Daniel set me down gently on my feet, though he kept a hand on the small of my back, steadying me.

"Stay close," Daniel murmured. "If you stumble, I’ll catch you. If you stop, I push you. Just keep your eyes on Anders' back."

"Ready?" Anders asked, his hand on the door handle.

"No," I admitted.

"Good. Let's go."

Anders threw the door open.

The noise hit us like a physical wall.

The sound of the recording was deafening without the glass to dampen it. The thump-thump-thump of the bass rattled my teeth. The wind whipped rain into the entryway, cold and biting.

There were a dozen of them now. Men with cameras swarming the driveway, stepping over the line Simon had drawn.

Every head snapped toward the open door.

"She's there!" someone shouted.

"Kane! Look over here!"

A strobe-light effect ignited. Flash. Flash. Flash. Blinding white bursts that seared my vision, turning the grey afternoon into a violently high-contrast nightmare.
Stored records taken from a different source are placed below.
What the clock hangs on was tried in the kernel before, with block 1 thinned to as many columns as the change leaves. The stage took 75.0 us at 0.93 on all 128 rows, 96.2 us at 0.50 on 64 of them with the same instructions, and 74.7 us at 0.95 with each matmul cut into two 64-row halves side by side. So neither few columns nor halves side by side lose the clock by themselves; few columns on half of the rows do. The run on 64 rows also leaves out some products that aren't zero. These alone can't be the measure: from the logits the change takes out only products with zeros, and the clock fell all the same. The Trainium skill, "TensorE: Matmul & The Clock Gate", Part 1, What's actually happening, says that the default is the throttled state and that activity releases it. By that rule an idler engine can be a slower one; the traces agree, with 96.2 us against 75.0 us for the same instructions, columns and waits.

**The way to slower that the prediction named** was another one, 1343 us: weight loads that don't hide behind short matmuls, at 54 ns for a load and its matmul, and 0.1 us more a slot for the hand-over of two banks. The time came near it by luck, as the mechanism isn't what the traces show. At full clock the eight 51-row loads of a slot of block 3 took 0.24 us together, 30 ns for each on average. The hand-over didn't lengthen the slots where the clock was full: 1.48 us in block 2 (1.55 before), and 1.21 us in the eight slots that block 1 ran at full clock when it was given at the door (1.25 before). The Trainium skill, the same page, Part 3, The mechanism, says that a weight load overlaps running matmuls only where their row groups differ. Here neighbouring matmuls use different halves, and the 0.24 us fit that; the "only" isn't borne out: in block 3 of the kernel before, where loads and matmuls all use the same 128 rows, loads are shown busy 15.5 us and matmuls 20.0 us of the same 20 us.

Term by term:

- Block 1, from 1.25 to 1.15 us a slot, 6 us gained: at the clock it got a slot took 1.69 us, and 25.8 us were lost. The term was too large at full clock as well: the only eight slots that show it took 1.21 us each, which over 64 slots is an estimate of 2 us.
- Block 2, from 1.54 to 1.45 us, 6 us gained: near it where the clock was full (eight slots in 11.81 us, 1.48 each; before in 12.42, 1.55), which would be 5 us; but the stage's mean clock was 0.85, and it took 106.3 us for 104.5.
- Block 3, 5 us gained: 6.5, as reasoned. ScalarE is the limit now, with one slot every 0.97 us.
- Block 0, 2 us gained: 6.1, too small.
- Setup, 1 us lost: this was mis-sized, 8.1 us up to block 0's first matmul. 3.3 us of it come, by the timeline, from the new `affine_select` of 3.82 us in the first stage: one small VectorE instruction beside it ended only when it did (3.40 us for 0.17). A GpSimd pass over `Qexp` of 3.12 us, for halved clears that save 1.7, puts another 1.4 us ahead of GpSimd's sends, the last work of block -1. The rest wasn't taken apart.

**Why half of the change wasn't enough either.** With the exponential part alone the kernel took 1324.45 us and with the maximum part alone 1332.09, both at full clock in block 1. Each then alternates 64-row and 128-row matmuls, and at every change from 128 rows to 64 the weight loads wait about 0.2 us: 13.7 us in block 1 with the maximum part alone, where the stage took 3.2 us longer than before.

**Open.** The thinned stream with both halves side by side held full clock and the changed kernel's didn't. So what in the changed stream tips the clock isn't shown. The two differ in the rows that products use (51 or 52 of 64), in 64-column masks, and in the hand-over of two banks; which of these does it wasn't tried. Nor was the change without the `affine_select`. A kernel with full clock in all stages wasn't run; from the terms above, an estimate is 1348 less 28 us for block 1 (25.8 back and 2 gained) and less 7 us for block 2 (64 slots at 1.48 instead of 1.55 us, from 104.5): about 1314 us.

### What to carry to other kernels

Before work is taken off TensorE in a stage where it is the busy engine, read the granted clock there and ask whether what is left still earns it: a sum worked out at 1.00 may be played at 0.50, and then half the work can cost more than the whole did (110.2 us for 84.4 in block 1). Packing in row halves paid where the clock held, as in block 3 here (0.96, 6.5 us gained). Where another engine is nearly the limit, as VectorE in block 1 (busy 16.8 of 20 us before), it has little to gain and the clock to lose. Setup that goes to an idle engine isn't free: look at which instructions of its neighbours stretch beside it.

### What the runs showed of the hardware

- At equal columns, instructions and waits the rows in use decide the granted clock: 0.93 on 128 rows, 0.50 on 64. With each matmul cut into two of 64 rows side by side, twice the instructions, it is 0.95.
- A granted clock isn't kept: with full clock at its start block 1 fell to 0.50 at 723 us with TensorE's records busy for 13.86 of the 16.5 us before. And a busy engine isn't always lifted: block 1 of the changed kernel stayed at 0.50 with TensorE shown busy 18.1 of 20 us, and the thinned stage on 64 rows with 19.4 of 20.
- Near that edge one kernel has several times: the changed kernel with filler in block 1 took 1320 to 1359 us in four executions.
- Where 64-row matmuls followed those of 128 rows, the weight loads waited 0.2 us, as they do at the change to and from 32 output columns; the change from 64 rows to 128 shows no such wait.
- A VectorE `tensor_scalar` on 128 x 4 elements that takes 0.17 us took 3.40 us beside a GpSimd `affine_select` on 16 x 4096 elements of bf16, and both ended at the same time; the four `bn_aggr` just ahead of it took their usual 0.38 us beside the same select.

I froze. My feet glued themselves to the floorboards. The smell of stale popcorn ghosted into my nose.

"Eyes on me," Anders roared.

He stepped in front of me. He didn't duck. He didn't shield his face. He straightened his shirt with a casual, arrogant disdain, blocking the center angle completely. He was a wall of golden-haired rage.

"Move," Anders commanded.

He stepped out into the rain.

I moved. I had no choice. Daniel’s large hand was flat between my shoulder blades, propelling me forward.

We stepped onto the wet stone of the porch.

"Get the shot! Get the face!"

A photographer lunged from the side, trying to bypass Anders’ shoulder to get a clear angle on me.

"Back off!" a voice snarled from the left.

Simon.

He appeared out of the rain like a wraith.

He had abandoned the livestream. He slammed into the photographer, using his shoulder to check the man backward.

He didn't apologize. He stood his ground, his dark hair plastered to his skull, his hands, those precious, ink-stained hands, curled into fists.